6. After two weeks to one month, check a few of the bottles to see if they are carbonated. If not, wait another two weeks and try again. When they are ready, line up a row of glasses and pour each of the four beers. They should all have different carbonation levels. Choose the level you prefer. When you bottle your next beer, multiply the amount of sugar you liked by the number of gallons in your carboy as previously described. Bottle and enjoy a beer carbonated to your taste.
Bottled Beers
If beer could talk (not to mention feel and think), it would probably request to be served on draft rather than bottled. After all, bottling exposes beer to flavor-damaging oxygen and numerous sources of contamination. Somehow the convenience of bottled homebrew outweighs any contrived preferences our beer might have. Still, there are ways to keep beer fresh even in the bottle. In the following experiments bottled beers are exposed to different conditions and the consequent effects on flavor are evaluated.
Oxidation
The first experiment requires that you bottle beer with a large headspace, so that oxygen will react with the beer. Although bottling beer with live yeast helps reduce oxygen, there is a limit to how much oxygen the yeast in the bottle can gobble up. The rest will react with the beer, causing stale flavors reminiscent of cardboard.
Materials:
• Homebrewed beer ready to bottle
• Bottling setup
Procedure:
1. While bottling, fill three bottles three-fourths full and cap. Fill three more bottles almost to the top and cap.
2. Keep the bottles at room temperature. Taste a set of samples, a low fill and a normal fill, at two weeks, one month, and two months. Note any flavor differences between the two beers. The beer that has more air should degrade faster and have flavors typical of oxidized beer.
Lightstruck
In the second experiment beer is bottled in green or clear bottles and exposed to sunlight. The light causes a chemical degradation of certain hop compounds in the beer. The result is a beer that smells like skunk. One sniff should be enough to convince you that brown bottles are superior.
Materials:
• Homebrewed beer ready to be bottled
• Green, clear, and brown bottles
Procedure:
1. Bottle the beer in at least one clear bottle, one green bottle, and two brown bottles.
2. Place clear, green, and brown bottles filled with beer in the sun for a few hours. Leave another bottle in a dark place indoors.
3. Arrange four glasses in a row. Pour all of the beers and taste them. The beer from the clear and green bottles should have a distinct skunkiness that is not present in the beer from the brown bottles. It is a wonder so many beers are still packaged in these bottles.
Bottled-Beer Force Test
Commercial breweries usually keep a library of bottled beers on hand that are labeled by bottling date. One set might be kept at room temperature or in a warm incubator and the other in a refrigerator so it will not spoil. You can do the same thing with homebrew. By comparing room temperature and refrigerated samples over time, you can track the flavor progression of your beer as it ages.
Materials:
• Four pairs of bottled beers
Procedure:
1. As soon as the bottled beers are carbonated, reserve eight bottles and label them with the date. Place four of the bottles in the fridge. Store the others at room temperature.

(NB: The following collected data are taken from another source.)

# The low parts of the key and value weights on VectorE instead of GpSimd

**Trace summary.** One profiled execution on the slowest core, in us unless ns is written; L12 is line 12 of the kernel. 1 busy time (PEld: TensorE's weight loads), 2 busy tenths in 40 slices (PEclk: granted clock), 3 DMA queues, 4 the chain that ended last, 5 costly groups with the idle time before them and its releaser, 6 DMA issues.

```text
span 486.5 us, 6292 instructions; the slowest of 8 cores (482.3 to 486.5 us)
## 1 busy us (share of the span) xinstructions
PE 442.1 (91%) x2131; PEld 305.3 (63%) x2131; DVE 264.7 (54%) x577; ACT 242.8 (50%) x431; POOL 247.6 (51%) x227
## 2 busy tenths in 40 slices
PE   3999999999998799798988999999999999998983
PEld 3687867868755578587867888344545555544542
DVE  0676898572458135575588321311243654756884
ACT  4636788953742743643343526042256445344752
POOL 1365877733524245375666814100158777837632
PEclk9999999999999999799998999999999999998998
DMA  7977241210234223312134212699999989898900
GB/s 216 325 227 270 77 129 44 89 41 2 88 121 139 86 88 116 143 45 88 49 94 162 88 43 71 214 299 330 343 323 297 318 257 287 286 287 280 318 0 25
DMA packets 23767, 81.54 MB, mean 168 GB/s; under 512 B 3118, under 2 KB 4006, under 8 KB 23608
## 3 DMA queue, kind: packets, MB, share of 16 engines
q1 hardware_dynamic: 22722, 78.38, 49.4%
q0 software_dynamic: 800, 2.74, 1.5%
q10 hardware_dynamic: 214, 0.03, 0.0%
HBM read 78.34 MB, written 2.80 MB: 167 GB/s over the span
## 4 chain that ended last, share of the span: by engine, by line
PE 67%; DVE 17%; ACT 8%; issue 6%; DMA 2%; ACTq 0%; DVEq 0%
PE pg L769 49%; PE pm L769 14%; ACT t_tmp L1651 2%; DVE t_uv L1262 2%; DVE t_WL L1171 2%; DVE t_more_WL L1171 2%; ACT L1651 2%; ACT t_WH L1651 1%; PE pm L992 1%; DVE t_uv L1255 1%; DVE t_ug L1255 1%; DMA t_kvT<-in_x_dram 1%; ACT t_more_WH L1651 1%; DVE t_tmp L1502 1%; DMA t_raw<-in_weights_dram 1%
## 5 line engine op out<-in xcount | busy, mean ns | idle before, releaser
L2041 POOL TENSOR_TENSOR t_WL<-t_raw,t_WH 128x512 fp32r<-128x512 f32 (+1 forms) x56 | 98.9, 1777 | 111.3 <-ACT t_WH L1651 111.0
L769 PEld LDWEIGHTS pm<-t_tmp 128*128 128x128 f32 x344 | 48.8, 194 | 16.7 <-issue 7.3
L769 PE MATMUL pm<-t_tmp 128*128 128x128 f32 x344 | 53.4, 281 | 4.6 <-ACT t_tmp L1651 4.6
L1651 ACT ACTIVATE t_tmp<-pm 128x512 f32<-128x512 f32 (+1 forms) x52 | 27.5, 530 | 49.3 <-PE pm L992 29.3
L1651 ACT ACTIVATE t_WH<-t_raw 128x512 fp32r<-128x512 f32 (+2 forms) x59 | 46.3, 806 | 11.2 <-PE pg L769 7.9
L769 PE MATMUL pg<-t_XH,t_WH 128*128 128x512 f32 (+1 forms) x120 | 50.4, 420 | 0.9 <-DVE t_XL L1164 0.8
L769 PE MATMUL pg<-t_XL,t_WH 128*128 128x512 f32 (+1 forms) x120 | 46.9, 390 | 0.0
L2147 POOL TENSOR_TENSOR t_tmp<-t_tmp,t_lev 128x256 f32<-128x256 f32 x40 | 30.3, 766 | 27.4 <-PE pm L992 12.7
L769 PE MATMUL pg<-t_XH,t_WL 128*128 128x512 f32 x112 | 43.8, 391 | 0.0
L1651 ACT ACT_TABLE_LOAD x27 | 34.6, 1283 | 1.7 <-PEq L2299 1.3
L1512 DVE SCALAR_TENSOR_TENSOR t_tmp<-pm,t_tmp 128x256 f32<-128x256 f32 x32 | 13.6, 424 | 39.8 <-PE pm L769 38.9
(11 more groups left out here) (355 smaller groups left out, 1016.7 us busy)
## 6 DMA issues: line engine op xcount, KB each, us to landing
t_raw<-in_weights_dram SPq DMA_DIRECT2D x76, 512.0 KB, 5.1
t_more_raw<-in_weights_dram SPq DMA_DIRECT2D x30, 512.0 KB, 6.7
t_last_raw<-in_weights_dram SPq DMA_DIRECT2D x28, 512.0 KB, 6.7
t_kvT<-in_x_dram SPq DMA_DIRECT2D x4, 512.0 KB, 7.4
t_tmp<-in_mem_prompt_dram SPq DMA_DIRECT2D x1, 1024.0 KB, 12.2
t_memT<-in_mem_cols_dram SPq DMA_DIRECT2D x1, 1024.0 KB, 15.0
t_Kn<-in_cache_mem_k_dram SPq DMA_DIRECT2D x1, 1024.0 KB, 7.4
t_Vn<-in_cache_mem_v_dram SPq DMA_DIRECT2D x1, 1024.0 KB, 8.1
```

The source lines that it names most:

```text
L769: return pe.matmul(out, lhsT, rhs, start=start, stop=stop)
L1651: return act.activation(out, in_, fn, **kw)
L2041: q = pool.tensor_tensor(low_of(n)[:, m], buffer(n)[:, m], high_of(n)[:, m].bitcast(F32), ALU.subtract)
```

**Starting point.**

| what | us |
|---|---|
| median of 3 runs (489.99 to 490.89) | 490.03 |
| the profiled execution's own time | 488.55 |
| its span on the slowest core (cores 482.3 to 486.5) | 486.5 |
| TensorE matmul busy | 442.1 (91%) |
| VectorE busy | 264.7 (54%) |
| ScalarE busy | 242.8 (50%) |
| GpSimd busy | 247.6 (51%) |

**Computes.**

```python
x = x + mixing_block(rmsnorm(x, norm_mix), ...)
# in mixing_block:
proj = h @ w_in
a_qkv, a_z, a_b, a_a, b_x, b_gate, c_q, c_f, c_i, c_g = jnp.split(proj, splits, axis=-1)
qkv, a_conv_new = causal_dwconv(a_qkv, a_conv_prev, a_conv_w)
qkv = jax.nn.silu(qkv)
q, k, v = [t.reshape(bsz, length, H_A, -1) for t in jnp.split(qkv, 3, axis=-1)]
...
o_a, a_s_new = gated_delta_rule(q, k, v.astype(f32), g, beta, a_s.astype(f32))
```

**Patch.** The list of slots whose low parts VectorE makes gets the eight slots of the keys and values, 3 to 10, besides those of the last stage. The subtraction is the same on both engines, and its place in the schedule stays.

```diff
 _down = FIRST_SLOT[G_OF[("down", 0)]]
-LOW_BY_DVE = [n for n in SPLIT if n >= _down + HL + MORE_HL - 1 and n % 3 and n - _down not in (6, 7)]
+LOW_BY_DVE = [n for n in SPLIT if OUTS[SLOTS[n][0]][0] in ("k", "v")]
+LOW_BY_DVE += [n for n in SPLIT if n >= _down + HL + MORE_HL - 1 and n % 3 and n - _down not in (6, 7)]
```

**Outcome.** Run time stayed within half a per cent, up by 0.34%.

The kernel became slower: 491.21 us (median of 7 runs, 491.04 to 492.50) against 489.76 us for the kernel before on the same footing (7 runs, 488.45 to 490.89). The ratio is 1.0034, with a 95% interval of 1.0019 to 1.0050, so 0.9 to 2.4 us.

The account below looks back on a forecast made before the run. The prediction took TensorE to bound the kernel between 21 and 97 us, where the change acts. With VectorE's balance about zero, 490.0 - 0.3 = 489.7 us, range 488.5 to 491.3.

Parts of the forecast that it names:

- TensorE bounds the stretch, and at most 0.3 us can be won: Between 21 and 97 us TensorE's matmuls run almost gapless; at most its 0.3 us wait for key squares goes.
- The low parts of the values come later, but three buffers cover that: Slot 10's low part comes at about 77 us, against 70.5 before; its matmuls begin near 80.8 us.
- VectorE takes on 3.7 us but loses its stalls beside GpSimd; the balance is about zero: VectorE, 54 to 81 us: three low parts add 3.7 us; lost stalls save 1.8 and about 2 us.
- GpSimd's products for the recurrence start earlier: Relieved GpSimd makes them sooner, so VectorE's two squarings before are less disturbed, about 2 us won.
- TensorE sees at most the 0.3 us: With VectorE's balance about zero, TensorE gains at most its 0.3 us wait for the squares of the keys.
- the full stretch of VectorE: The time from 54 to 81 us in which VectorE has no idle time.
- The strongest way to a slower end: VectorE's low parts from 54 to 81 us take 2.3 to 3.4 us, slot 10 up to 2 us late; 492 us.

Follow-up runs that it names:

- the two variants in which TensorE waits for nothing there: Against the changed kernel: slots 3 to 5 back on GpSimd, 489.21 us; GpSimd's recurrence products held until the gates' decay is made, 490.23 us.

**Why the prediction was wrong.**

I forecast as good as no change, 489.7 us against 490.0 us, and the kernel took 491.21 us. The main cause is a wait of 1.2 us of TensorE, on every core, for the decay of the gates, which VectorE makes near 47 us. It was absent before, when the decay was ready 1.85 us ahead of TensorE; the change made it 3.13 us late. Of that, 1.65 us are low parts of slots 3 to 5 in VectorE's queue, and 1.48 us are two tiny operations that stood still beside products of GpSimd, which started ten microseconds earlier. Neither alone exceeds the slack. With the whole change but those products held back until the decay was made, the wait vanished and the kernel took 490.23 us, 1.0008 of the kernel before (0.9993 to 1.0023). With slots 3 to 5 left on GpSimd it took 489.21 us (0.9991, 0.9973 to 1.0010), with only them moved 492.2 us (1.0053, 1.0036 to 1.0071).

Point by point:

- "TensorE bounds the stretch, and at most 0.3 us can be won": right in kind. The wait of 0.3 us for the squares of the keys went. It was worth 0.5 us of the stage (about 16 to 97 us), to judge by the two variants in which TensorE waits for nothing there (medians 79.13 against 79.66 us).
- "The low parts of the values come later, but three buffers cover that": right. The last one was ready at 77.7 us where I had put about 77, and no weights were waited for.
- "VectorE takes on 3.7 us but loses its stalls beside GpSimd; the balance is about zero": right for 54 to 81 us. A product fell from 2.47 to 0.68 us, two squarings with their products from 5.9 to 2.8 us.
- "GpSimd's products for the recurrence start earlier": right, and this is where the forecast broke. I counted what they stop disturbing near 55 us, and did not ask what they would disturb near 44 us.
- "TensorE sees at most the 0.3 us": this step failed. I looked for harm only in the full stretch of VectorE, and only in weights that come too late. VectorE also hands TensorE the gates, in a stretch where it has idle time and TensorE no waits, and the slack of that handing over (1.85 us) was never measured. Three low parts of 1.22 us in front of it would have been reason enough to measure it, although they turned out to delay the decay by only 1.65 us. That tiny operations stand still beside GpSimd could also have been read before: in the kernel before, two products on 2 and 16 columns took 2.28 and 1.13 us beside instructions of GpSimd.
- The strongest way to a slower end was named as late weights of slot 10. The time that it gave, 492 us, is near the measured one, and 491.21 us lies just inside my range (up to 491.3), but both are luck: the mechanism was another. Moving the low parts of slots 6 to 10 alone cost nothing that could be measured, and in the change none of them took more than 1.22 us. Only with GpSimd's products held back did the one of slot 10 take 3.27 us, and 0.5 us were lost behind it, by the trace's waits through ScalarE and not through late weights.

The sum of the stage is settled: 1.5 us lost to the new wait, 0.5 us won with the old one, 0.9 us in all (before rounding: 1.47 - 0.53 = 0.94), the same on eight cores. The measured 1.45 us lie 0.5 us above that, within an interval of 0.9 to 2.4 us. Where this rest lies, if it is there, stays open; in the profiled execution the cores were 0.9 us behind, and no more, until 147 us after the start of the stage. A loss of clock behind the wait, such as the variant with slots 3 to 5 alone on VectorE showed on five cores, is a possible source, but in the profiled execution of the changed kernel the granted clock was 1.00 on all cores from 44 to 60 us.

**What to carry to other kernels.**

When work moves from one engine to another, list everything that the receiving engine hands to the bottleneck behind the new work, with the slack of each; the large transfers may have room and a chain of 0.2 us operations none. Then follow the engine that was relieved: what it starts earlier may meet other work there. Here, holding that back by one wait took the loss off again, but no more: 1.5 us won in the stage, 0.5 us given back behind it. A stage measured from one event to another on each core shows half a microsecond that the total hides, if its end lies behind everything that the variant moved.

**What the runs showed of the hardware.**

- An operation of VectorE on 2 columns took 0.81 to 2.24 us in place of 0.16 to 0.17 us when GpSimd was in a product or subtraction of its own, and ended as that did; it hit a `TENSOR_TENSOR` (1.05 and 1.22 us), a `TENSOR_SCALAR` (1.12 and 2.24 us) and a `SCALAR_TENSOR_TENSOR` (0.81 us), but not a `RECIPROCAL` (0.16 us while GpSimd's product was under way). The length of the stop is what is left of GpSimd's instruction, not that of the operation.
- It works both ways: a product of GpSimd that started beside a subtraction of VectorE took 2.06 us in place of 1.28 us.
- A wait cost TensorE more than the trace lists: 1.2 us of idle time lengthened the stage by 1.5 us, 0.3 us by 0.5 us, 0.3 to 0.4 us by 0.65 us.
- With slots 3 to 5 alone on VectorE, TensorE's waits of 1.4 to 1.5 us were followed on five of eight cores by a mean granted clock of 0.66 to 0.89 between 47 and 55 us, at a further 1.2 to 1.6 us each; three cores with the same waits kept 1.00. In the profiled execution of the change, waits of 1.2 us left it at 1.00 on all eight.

2. Pull out pairs of the bottles and taste the beers at two weeks, one month, two months, and three months. The flavor change over the course of time will vary. Some beers may oxidize, creating cardboard and toffee or sherry notes in the beer. Others may become buttery, sour, or phenolic due to wild yeast or bacterial growth. The autolysis of yeast in the beer will also add new flavors such as soapy, sulfury, and rubbery.